(INPUT FOR THIS TASK Opens)

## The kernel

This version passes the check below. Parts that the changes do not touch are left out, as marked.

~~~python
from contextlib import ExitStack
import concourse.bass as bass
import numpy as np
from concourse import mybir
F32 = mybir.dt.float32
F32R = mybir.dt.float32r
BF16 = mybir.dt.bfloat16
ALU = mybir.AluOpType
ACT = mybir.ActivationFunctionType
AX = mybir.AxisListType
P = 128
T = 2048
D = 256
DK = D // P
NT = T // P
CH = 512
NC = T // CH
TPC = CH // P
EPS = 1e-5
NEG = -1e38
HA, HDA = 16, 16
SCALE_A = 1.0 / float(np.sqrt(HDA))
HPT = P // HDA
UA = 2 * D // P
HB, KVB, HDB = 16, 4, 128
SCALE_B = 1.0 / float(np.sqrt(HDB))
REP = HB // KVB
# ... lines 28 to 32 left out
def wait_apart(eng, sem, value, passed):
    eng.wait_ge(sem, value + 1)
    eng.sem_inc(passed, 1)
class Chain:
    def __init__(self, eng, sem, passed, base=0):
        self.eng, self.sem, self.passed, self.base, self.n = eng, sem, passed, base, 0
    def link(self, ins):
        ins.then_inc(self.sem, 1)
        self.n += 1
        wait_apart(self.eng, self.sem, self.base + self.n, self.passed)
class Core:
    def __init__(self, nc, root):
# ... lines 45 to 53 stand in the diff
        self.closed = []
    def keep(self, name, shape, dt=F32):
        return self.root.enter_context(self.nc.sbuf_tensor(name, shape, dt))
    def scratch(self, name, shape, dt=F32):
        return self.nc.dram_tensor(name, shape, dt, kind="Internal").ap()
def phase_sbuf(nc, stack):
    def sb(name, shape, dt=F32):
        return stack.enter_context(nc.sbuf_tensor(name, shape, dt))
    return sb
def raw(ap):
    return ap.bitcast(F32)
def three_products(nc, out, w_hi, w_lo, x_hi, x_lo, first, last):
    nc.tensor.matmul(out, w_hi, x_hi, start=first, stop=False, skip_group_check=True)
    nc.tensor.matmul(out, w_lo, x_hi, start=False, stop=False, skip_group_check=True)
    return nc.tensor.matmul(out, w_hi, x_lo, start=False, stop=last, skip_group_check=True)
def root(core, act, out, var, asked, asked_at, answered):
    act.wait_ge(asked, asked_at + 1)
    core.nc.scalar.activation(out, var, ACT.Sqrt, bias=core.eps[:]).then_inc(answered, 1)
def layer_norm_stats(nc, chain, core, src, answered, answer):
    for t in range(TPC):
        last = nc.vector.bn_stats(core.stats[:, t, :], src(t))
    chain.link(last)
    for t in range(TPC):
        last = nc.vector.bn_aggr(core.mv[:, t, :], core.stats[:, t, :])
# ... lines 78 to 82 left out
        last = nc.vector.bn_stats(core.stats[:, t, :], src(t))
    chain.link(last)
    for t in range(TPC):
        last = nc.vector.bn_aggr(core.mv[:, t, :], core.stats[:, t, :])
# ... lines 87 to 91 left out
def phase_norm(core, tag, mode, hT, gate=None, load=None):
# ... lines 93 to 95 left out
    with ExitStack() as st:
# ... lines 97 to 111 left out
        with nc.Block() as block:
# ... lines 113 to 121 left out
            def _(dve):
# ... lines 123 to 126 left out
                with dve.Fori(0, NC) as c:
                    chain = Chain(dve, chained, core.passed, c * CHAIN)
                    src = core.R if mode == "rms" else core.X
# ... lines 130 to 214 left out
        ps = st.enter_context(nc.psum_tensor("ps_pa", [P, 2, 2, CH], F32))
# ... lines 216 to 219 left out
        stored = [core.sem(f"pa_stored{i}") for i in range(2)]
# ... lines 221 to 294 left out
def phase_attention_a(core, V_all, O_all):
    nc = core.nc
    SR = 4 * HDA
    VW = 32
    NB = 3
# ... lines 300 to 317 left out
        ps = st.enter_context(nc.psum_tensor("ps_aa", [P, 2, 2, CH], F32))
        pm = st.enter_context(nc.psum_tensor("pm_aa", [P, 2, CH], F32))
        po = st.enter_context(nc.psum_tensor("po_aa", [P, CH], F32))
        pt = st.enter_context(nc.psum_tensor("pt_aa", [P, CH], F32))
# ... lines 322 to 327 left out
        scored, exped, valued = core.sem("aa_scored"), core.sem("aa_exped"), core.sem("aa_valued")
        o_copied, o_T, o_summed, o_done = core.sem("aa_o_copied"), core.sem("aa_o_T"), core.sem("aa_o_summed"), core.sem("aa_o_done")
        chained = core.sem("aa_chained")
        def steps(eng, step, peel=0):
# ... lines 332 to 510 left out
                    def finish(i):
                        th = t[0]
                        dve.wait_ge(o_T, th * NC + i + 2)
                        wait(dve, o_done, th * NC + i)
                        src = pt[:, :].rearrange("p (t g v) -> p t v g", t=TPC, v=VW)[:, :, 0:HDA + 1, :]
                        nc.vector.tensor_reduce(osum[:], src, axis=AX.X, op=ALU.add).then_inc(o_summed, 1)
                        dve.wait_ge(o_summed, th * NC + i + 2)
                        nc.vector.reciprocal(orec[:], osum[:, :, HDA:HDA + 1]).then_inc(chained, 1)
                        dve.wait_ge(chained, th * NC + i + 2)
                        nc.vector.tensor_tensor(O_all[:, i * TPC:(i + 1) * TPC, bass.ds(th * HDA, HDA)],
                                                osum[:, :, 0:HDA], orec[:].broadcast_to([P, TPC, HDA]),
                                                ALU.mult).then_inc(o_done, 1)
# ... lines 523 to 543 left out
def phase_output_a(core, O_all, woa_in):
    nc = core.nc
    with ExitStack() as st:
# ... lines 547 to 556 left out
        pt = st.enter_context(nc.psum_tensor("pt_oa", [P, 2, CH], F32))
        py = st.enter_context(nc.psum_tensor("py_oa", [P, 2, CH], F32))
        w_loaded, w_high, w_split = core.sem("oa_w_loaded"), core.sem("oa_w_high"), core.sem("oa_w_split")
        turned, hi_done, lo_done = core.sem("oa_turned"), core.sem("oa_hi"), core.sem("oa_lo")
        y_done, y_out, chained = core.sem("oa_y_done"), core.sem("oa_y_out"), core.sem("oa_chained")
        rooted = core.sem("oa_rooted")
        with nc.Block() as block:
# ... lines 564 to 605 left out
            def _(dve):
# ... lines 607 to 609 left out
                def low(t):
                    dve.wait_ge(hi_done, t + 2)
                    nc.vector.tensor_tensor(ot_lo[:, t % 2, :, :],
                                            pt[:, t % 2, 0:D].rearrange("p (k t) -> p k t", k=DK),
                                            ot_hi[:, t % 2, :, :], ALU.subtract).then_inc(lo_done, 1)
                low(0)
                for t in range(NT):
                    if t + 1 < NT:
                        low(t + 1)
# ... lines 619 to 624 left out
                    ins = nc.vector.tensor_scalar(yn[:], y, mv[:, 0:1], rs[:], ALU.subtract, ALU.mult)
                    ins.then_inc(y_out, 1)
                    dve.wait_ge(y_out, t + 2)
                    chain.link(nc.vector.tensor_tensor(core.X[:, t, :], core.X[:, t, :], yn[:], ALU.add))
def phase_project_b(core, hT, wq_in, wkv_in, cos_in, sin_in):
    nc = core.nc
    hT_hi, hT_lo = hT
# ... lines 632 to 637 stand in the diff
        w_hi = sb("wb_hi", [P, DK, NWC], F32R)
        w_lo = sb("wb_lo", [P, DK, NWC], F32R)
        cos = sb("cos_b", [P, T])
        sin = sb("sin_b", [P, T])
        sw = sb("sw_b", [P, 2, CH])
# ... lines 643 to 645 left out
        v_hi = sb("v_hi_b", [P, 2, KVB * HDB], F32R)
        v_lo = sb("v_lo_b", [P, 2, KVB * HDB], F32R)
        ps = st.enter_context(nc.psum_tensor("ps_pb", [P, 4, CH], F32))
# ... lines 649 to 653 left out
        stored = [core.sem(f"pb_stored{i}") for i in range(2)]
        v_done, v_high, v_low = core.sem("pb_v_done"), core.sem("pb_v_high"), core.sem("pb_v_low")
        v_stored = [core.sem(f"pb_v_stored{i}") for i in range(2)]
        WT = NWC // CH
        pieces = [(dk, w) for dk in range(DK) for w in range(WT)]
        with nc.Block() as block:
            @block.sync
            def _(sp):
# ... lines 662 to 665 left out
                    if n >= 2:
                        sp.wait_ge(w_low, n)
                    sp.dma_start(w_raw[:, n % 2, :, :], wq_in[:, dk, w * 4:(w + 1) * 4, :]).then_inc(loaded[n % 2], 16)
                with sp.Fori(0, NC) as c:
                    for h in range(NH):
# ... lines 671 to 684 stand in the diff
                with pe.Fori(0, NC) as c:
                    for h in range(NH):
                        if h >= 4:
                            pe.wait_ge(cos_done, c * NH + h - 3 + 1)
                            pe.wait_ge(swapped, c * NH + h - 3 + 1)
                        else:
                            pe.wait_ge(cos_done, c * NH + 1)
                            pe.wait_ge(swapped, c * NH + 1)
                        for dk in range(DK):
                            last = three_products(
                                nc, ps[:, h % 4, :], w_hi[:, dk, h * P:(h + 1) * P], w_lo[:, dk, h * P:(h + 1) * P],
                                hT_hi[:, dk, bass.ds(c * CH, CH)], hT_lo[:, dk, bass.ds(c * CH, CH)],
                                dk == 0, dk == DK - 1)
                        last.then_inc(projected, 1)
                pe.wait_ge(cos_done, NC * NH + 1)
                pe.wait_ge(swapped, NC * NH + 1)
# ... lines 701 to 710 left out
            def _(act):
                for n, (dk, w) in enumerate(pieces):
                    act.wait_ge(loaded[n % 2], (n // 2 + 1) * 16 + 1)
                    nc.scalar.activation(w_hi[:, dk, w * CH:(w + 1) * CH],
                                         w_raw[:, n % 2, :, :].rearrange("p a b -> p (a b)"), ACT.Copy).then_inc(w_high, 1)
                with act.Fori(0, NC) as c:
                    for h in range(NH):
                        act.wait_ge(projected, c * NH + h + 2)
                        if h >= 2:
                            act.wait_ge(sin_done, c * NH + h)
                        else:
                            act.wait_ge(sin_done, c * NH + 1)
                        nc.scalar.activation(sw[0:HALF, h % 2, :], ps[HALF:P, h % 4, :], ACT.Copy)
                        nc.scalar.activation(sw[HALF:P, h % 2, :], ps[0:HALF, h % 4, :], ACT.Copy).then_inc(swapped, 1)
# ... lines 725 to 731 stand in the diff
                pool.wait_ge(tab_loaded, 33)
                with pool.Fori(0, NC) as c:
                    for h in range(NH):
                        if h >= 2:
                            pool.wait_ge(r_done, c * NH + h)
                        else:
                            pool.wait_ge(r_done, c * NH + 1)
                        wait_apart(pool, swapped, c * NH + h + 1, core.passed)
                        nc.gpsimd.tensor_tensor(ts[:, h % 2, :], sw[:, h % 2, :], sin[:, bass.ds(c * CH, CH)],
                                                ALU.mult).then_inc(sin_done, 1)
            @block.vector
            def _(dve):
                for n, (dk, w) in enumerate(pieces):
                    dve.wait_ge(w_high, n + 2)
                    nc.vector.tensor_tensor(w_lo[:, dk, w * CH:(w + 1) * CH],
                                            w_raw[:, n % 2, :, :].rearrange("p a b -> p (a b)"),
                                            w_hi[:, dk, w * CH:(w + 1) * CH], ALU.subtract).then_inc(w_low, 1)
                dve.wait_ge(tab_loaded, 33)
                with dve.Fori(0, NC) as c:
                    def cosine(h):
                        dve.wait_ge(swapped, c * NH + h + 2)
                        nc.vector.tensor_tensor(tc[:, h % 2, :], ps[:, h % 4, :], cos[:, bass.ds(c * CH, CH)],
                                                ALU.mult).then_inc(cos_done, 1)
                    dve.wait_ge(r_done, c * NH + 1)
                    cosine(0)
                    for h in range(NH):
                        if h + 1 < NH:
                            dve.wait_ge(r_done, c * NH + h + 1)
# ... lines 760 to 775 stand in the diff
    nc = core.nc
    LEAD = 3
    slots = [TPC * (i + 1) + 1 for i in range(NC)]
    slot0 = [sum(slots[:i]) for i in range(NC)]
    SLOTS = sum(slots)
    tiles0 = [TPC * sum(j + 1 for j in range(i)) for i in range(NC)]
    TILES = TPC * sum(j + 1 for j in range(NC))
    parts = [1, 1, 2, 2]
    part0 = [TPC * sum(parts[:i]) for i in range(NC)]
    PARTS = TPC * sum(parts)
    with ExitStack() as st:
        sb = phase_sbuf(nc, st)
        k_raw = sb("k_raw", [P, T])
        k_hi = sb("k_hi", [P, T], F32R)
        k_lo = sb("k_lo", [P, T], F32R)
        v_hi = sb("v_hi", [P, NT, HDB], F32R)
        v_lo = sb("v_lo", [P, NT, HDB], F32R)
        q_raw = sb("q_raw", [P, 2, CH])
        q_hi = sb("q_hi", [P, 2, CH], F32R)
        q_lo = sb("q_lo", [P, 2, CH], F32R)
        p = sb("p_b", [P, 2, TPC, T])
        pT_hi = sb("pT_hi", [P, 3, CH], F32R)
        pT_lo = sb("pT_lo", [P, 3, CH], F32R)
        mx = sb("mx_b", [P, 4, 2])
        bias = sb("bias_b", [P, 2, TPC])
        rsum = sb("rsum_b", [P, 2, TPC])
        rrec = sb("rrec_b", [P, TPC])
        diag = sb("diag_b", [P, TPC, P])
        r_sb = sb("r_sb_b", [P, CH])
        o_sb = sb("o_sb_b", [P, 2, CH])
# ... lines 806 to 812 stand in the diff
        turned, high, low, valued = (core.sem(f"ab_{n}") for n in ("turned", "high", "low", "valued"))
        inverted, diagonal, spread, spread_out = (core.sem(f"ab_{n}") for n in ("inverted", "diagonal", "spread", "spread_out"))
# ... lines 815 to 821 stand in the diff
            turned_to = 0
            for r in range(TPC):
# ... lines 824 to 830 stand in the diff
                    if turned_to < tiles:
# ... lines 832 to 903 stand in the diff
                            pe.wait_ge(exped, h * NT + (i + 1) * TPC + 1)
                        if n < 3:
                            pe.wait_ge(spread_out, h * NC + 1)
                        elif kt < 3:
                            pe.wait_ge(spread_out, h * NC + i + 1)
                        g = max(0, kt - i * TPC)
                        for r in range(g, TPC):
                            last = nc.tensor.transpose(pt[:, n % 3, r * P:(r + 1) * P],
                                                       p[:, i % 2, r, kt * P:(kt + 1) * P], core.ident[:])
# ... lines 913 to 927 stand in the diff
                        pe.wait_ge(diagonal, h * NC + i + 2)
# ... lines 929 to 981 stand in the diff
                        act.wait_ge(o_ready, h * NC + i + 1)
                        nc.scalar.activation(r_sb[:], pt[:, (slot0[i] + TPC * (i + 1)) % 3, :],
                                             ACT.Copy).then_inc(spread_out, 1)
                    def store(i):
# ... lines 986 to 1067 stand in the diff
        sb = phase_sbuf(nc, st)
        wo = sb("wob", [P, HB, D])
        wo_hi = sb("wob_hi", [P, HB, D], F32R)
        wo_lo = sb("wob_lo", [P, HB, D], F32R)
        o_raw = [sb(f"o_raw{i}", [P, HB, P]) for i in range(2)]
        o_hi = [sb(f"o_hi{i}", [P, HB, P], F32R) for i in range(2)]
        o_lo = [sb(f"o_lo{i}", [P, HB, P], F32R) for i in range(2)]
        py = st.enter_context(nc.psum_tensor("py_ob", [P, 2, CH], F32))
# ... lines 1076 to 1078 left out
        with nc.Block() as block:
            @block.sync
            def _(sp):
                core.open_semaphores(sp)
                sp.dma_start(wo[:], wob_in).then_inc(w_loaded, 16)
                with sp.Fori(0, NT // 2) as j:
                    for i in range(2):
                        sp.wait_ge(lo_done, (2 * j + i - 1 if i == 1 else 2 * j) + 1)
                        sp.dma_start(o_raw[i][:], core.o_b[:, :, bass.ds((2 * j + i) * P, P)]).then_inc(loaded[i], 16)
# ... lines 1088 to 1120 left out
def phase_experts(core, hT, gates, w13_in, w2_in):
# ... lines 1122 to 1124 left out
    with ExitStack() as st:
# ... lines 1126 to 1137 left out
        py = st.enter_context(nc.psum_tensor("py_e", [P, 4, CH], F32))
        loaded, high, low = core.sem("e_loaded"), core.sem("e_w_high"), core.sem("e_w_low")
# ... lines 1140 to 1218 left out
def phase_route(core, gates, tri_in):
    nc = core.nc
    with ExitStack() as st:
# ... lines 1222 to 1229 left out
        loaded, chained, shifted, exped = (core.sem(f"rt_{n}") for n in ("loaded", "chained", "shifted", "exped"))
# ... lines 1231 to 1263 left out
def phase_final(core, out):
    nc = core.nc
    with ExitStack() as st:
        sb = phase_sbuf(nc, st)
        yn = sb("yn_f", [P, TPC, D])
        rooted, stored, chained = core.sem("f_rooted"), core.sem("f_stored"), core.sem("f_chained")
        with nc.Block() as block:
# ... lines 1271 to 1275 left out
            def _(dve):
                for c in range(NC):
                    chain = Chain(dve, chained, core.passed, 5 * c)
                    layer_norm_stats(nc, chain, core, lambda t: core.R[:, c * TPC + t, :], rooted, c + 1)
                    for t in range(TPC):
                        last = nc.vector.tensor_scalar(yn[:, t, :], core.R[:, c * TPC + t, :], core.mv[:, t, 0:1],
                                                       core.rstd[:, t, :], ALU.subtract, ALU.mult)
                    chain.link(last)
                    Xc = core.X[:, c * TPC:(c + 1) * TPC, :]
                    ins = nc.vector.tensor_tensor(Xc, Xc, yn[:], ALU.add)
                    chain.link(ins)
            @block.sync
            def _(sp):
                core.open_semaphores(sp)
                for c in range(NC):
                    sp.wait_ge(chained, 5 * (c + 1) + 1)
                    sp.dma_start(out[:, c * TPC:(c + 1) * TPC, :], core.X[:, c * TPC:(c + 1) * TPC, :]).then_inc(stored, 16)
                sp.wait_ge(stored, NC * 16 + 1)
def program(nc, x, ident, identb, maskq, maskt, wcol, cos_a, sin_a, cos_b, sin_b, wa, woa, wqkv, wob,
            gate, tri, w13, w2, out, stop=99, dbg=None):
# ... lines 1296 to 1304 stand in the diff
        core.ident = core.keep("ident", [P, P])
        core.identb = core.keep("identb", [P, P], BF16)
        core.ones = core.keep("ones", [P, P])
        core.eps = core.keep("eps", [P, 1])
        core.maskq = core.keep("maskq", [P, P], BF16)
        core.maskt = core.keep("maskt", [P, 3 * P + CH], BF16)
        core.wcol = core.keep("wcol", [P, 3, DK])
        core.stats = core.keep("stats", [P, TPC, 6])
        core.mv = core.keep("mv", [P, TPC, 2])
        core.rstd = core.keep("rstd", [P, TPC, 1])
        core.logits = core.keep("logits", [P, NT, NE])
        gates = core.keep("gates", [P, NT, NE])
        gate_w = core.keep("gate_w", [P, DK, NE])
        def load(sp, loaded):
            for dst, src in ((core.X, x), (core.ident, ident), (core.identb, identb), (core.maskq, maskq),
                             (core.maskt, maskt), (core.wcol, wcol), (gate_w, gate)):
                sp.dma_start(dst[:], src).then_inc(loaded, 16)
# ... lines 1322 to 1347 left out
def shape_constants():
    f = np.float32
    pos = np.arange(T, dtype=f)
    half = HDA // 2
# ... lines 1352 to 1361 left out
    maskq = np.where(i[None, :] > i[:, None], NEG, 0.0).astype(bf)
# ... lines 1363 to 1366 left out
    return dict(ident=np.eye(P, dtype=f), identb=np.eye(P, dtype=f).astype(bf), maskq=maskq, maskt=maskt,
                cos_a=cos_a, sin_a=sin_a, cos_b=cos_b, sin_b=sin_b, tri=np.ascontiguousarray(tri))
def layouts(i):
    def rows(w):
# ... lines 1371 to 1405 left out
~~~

(INPUT FOR THIS TASK Closes)

__REQUIREMENT__
Copy exactly the lines that run from the first line of the data to the line containing "HB, KVB, HDB = 16, 4, 128", please, with both ends included and nothing else.

__ANSWER BOX__
## The kernel

This version passes the check below. Parts that the changes do not touch are left out, as marked.

~~~python
from contextlib import ExitStack
import concourse.bass as bass
import numpy as np
from concourse import mybir
F32 = mybir.dt.float32
F32R = mybir.dt.float32r
BF16 = mybir.dt.bfloat16
ALU = mybir.AluOpType
ACT = mybir.ActivationFunctionType
AX = mybir.AxisListType
P = 128
T = 2048
D = 256
DK = D // P
NT = T // P
CH = 512
NC = T // CH
TPC = CH // P
EPS = 1e-5
NEG = -1e38
HA, HDA = 16, 16
SCALE_A = 1.0 / float(np.sqrt(HDA))
HPT = P // HDA
UA = 2 * D // P
HB, KVB, HDB = 16, 4, 128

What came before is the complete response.